• cost effectiveness
• screening
• women
• Chlamydia trachomatis

Screening women for asymptomatic Chlamydia trachomatis (CT) infections is indicated to prevent the spread of CT and the development of complications such as pelvic inflammatory disease (PID), chronic pelvic pain, ectopic pregnancy, tubal infertility, and neonatal pneumonia (major outcomes averted; MOA). Cost effectiveness presents an important aspect in the decision making regarding actual implementation. Recently, in this journal Van Valkengoed et al published a paper on the cost effectiveness of systematic screening among women in Amsterdam (Netherlands), using pharmacoeconomic modelling.¹ Using the same model, results on the cost effectiveness of an opportunistic screening in the same city have also been published.² Specific model assumptions differed in both publications. The aim of this letter is to compare cost effectiveness of systematic and opportunistic screening using similar model assumptions and correcting for potential biases.

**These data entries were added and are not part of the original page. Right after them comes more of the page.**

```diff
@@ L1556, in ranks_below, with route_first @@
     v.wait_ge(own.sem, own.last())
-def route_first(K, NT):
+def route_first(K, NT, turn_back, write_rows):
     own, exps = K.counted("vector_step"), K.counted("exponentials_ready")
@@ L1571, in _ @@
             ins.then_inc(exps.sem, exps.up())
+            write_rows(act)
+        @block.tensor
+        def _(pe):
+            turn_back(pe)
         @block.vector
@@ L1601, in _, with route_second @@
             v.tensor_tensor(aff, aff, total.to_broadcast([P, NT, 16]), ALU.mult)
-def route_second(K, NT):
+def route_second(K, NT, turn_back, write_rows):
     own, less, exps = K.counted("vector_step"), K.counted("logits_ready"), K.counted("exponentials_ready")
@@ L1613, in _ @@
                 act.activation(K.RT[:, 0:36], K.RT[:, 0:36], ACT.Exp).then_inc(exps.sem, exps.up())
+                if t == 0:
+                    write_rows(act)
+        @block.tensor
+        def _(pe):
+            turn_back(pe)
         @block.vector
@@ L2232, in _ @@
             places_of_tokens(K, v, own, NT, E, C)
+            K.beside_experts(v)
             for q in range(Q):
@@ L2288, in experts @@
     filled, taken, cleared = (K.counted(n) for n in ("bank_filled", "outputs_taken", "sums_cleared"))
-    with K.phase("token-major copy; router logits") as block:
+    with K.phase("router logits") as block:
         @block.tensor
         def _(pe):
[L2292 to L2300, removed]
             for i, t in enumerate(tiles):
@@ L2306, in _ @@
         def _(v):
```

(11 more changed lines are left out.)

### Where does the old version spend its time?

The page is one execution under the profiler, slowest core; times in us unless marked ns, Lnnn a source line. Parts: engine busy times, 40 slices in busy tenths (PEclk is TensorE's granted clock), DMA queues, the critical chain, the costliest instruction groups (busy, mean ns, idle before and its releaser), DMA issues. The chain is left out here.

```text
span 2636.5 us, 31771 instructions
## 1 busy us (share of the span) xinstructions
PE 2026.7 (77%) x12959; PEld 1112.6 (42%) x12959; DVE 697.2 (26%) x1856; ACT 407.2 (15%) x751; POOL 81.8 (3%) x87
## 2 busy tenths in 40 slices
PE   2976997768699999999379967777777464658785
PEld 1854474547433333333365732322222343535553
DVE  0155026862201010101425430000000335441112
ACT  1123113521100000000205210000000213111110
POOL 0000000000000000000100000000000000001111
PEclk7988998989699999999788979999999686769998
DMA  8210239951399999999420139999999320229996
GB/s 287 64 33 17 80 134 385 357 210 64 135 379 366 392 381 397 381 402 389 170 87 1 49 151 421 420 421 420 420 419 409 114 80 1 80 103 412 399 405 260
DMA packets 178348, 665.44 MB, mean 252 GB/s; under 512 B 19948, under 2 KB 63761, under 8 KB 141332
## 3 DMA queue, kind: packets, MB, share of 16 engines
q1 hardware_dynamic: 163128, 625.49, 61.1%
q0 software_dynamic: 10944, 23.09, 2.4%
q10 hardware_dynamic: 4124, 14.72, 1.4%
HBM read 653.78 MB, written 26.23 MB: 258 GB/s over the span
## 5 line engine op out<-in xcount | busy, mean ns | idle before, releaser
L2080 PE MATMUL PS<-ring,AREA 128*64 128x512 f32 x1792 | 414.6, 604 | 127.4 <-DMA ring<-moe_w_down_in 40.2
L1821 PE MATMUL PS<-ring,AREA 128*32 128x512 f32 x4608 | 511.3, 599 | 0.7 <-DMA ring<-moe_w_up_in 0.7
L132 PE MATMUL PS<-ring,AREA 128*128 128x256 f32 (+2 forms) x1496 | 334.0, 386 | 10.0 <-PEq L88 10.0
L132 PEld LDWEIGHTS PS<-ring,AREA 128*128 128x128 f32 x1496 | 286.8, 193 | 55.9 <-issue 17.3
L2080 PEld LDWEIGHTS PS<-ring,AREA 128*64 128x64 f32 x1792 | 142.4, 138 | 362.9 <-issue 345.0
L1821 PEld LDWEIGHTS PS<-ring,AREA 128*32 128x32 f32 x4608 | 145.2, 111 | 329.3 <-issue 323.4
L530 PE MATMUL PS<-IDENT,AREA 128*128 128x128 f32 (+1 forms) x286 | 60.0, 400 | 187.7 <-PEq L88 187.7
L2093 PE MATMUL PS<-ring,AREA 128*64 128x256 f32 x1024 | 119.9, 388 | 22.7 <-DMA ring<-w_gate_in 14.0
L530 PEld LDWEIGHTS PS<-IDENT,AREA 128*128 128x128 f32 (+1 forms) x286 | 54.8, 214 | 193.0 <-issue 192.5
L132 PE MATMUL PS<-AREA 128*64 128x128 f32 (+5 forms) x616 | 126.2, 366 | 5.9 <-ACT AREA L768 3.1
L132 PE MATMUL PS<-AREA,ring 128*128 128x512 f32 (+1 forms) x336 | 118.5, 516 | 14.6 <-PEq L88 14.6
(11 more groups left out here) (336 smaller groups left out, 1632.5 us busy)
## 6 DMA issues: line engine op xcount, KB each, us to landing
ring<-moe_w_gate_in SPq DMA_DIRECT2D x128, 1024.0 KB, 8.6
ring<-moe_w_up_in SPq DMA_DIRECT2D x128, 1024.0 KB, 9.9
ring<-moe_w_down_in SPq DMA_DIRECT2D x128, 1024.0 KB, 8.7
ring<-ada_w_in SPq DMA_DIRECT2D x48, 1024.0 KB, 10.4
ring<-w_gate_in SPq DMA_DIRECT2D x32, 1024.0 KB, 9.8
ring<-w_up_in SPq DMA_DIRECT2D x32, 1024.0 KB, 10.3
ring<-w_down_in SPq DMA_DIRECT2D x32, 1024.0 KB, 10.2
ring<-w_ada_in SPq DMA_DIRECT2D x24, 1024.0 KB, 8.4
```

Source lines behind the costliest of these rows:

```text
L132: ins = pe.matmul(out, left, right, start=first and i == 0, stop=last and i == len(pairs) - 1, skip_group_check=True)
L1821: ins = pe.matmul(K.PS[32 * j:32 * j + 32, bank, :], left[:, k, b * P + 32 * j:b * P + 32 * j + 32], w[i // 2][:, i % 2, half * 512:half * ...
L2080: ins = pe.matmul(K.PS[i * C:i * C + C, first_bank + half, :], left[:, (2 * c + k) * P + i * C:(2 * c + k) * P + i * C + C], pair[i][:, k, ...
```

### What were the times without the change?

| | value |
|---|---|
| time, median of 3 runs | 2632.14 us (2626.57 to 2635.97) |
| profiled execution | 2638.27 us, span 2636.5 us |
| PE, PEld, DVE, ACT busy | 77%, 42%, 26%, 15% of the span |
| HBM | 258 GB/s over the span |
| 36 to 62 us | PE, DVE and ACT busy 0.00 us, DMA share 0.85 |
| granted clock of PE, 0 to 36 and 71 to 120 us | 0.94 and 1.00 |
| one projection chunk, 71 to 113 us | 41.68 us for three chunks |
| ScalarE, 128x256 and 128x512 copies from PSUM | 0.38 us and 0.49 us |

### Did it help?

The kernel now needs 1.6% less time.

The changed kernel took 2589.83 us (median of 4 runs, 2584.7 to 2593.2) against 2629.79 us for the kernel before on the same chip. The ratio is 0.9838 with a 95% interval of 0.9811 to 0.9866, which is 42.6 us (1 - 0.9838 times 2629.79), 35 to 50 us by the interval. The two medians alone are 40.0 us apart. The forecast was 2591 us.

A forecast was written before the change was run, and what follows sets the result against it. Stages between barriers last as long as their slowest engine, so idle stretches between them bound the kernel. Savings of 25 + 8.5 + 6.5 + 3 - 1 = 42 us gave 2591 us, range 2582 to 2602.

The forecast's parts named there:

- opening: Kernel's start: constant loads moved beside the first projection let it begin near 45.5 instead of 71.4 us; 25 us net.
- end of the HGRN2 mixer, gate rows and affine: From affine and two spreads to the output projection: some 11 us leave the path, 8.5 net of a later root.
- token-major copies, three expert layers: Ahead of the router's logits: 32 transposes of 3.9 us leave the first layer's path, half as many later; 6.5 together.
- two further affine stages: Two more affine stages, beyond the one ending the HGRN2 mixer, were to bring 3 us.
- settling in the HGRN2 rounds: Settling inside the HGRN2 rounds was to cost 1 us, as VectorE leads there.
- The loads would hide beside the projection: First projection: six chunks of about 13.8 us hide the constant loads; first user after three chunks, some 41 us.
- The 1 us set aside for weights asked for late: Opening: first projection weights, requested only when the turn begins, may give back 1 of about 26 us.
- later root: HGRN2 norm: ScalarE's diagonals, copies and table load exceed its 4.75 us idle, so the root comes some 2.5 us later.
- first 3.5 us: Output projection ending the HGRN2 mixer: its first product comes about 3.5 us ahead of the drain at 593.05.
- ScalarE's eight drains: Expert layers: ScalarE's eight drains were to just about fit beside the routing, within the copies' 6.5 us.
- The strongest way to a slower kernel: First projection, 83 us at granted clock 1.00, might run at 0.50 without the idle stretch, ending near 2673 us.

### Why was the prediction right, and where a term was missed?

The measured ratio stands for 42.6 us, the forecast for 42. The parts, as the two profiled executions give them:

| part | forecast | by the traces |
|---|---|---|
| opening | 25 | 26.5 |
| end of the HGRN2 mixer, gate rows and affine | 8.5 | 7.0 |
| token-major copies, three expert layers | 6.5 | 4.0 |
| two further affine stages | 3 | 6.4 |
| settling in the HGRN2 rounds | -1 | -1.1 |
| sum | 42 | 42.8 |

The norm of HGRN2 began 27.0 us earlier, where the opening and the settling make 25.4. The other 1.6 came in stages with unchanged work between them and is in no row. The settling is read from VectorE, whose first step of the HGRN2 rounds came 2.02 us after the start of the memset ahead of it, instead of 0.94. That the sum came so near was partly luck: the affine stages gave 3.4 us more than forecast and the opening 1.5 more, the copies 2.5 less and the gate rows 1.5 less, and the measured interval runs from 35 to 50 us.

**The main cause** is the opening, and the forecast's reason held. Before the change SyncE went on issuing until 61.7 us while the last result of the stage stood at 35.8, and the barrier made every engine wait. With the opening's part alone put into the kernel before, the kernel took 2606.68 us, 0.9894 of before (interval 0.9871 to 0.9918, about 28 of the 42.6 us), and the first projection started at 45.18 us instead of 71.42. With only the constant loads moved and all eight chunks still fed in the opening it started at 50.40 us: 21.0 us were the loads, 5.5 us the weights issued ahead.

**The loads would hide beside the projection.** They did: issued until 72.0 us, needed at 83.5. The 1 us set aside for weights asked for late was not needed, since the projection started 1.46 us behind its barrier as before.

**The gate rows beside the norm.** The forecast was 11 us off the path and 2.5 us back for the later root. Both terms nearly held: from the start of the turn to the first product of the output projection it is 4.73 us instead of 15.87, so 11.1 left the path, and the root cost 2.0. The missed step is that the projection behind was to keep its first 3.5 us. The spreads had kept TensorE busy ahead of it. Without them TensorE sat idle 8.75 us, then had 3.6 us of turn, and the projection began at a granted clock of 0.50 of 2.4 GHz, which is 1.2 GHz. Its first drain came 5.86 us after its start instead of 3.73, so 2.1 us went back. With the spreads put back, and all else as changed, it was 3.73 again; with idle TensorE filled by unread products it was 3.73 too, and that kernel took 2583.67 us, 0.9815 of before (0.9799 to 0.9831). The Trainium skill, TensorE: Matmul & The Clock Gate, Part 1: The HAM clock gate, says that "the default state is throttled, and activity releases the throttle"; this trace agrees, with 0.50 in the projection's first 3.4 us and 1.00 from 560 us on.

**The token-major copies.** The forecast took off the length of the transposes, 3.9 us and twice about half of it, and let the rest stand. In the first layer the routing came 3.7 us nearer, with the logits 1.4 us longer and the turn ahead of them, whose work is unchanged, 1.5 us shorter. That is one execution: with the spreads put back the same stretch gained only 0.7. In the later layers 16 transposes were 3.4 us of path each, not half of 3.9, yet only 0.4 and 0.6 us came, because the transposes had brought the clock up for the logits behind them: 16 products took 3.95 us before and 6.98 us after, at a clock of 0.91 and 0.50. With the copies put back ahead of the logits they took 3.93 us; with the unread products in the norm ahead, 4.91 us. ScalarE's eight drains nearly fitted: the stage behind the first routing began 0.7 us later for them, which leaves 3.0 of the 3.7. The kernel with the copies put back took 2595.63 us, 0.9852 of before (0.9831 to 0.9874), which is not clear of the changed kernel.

Opportunistic screening was done during May 1996 to May 1997 in a pilot study.³ Women visiting the participating GPs were eligible for screening if they considered themselves heterosexually active, were aged 15–40 years, and did not visit their GP for sexually transmitted disease complaints (participation among women: 96% compared with 50% in the systematic screening). In this letter we report on the age group 15–30. Obviously, the effectiveness of this type of screening depends on the frequency of visiting the GP; 87% of Dutch women aged 15–30 visit the GP at least once per year.² As in the systematic universal screening, testing was done with ligase chain reaction (LCR) on urine. Participating GPs in the opportunistic screening had an over-representation compared to the general Amsterdam situation of participants from Caribbean and Surinam ethnicity with relatively high CT prevalence.³ To enhance valid comparison with the systematic screening, asymptomatic CT prevalence rates in the opportunistic screening were recalculated standardising for the distribution of the Amsterdam population over the ethnic groups of Caribbean, Surinam, and other (source: Statistics Amsterdam).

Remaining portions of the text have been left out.